◆ **Description of the task**
Which of the lines below include the word "steps"? Pull each one out.

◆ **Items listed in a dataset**
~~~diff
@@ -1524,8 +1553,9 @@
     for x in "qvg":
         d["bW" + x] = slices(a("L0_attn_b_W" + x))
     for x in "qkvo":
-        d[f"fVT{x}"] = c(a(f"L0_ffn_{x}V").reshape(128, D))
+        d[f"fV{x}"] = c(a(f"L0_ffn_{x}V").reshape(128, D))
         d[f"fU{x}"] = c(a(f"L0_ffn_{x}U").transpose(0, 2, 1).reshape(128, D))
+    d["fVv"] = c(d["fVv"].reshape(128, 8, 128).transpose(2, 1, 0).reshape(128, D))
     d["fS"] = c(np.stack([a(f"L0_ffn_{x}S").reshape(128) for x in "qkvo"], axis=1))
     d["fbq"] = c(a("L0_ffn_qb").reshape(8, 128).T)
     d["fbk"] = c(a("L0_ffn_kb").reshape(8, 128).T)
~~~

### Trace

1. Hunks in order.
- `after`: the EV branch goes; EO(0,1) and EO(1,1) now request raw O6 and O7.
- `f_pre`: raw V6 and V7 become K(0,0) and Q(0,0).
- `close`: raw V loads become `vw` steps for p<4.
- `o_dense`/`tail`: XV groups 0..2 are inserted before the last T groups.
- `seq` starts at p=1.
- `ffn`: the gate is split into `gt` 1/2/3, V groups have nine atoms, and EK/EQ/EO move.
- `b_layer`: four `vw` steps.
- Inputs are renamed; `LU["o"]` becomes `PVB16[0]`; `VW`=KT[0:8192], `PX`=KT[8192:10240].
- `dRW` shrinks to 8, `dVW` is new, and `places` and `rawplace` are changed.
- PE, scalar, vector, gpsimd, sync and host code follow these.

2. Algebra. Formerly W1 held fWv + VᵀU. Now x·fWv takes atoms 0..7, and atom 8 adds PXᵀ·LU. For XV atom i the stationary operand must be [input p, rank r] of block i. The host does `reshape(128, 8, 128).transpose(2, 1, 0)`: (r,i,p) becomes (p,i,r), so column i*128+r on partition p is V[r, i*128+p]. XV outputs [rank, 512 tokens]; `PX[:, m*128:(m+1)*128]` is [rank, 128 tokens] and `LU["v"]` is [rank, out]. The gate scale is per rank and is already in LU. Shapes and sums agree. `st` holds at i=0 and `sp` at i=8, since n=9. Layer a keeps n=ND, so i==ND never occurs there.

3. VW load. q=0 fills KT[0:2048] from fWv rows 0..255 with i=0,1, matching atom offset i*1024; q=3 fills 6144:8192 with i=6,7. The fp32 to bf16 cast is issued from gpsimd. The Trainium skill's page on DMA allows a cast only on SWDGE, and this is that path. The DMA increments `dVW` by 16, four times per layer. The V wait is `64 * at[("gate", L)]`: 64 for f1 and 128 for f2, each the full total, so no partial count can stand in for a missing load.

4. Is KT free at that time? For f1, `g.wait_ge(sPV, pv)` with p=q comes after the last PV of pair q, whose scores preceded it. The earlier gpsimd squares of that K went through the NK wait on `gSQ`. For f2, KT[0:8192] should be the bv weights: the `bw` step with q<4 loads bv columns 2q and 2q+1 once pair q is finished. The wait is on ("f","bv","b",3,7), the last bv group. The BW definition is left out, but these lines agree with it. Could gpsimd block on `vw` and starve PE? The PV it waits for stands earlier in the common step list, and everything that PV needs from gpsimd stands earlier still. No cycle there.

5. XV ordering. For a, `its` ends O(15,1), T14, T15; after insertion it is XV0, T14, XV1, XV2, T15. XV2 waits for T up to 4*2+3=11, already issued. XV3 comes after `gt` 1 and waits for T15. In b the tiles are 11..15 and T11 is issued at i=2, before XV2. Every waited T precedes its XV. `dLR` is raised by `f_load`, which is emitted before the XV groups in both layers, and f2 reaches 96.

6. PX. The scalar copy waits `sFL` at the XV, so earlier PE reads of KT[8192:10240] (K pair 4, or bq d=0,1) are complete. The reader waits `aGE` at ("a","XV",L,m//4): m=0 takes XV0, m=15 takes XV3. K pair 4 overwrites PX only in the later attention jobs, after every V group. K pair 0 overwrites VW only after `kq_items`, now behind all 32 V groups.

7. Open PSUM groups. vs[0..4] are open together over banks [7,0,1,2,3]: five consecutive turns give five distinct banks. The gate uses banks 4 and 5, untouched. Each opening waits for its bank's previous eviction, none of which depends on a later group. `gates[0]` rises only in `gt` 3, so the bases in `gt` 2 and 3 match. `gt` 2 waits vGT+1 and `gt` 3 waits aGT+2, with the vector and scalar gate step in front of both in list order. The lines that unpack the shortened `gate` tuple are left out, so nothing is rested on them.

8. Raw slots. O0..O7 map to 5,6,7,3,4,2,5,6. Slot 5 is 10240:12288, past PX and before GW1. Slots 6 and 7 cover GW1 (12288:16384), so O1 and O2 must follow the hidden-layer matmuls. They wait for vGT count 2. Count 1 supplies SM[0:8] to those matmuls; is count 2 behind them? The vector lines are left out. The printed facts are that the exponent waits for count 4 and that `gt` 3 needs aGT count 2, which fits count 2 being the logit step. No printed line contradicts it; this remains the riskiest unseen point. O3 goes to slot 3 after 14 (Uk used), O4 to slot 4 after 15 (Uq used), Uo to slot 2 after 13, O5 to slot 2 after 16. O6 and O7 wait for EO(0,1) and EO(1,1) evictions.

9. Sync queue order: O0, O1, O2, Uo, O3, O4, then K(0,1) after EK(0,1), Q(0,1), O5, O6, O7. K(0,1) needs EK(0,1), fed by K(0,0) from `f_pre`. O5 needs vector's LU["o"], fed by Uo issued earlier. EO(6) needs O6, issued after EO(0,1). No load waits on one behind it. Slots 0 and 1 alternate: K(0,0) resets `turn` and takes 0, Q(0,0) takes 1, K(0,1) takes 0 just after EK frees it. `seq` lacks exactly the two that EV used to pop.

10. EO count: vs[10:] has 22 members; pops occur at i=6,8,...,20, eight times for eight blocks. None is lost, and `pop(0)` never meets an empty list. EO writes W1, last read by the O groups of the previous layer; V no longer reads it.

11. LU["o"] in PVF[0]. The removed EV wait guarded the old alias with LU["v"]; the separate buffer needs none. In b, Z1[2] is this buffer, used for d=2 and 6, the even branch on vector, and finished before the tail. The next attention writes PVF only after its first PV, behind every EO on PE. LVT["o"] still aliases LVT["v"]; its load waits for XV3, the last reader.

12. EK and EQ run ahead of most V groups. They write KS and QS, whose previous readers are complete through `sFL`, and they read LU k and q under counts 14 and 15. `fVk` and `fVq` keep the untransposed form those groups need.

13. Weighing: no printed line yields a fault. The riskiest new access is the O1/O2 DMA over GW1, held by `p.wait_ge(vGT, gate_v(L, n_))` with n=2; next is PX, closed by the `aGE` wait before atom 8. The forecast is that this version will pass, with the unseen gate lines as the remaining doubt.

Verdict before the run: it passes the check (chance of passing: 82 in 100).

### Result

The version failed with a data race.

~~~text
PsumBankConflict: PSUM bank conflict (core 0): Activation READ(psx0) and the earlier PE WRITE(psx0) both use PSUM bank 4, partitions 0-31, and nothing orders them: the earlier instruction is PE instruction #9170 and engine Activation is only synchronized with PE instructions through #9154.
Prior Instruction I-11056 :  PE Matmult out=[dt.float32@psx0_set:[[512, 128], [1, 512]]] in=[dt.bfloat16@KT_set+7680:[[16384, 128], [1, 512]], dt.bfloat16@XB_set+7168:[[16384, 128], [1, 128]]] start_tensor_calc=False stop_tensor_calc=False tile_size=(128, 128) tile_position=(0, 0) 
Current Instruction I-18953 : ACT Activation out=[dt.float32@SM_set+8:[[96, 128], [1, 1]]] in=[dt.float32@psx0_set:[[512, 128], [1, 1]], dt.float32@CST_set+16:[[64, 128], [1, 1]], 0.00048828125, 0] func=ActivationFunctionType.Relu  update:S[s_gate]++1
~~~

◆ **Solution for this task**
- `close`: raw V loads become `vw` steps for p<4.
- `b_layer`: four `vw` steps.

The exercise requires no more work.